When the shaking subsided, we all regained our composure somewhat and stared first at that new range of mountains and then toward the east, where Torak’s new sea was sullenly retreating.
‘How remarkable,’ the wolf said as calmly as if nothing had happened.
‘Truly,’ I could not but agree.
And then the other Gods and their peoples came to the place where we were and marveled at what Belar and my Master had done to hold back the sea.
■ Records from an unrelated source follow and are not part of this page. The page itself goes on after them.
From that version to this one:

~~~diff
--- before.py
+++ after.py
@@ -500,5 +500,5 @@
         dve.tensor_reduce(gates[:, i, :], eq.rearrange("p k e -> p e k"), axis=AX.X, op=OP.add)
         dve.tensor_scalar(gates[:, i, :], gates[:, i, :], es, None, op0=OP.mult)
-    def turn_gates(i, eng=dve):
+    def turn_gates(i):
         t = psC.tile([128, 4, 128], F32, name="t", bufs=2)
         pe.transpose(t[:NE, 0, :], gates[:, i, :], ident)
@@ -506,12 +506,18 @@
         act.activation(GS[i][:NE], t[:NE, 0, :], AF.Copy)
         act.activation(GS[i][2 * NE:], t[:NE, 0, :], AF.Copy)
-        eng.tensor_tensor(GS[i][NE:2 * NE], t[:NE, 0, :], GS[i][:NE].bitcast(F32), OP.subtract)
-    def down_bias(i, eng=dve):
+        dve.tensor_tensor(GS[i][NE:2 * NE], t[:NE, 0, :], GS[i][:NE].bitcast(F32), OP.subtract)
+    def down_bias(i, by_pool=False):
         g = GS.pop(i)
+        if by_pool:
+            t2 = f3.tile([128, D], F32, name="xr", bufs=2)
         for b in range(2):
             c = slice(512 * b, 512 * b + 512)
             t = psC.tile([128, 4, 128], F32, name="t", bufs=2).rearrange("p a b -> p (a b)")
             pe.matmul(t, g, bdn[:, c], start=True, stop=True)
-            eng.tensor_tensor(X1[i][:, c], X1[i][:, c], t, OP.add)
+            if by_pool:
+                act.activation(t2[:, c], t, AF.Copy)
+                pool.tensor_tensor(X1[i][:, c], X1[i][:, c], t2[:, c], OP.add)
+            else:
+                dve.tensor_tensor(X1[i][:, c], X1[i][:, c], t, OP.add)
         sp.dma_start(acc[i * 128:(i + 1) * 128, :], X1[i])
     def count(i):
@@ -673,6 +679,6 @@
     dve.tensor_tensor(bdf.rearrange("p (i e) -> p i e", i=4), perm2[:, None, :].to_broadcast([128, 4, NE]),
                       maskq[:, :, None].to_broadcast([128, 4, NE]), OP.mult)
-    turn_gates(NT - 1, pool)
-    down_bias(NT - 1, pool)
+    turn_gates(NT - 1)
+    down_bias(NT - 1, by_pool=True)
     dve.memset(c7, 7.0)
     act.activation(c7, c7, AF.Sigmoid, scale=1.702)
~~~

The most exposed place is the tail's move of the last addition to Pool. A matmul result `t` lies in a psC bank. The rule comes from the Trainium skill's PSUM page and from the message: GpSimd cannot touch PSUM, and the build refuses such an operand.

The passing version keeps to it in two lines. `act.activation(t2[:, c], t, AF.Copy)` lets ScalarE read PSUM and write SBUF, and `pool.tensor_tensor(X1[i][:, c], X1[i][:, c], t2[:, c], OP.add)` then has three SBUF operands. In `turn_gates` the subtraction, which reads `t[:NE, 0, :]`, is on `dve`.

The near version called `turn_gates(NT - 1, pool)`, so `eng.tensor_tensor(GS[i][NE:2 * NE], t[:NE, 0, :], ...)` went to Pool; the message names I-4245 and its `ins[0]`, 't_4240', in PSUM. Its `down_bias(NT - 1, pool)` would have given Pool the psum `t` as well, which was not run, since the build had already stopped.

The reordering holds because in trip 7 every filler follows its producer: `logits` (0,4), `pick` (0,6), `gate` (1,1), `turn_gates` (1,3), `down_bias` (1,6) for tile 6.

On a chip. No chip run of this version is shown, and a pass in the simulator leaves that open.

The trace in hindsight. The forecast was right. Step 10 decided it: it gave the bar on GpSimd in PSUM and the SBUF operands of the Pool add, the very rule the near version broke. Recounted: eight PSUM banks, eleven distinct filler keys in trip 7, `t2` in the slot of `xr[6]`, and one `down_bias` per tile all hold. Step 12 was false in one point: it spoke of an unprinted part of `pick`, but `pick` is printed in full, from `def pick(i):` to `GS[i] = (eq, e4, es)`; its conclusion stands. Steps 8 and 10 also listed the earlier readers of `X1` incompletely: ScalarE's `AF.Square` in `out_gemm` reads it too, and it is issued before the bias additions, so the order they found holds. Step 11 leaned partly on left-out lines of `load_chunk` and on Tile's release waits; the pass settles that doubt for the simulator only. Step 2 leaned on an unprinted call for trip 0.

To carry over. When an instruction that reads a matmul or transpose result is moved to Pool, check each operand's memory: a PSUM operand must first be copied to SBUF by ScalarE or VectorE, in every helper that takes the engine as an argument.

‘Now is the time of sundering,’ my Master told them sadly. ‘This land which was once so fair and sustained our children in their infancy is no more. That which remains here on this shore is bleak and harsh and will no longer support your people. This then is mine advice to ye, my brothers. Let each take his own people and journey into the west. Beyond the mountains wherein lies Prolgu ye shall find another fair plain – not so broad perhaps nor so beautiful as that which Torak hath drowned this day – but it will sustain the races of man.’
‘And what of thee, my brother?’ Mara asked him.
‘I shall take my disciples and return even to the Vale,’ Aldur replied. ‘This day hath evil been unloosed in the world, and its power is great. The Orb revealed itself to me, and through its power hath the evil been unloosed. Upon me, therefore, falls the task of preparation for the day when good and evil shall meet in that final battle wherein shall be decided the fate of the world.’
‘So be it then,’ Mara said. ‘Hail and farewell, my brother.’ And he turned and with Issa and Chaldan and Nedra and all their people, they went away toward the west.
But Belar lingered. ‘Mine oath and my pledge bind me still,’ he declared. ‘I will not go to the west with the others, but will take my Alorns to the unpeopled lands of the northwest instead. There we will seek a way by which we may come again on Torak and his children. Thine Orb shall be returned unto thee, my brother. I shall not rest until it be so.’ And then he turned and put his face to the north, and his tall warriors followed after him.
My master watched them go with a great sadness on his face, and then he turned westward and my brothers and I followed after him as, sorrowing, we began our journey back to the Vale.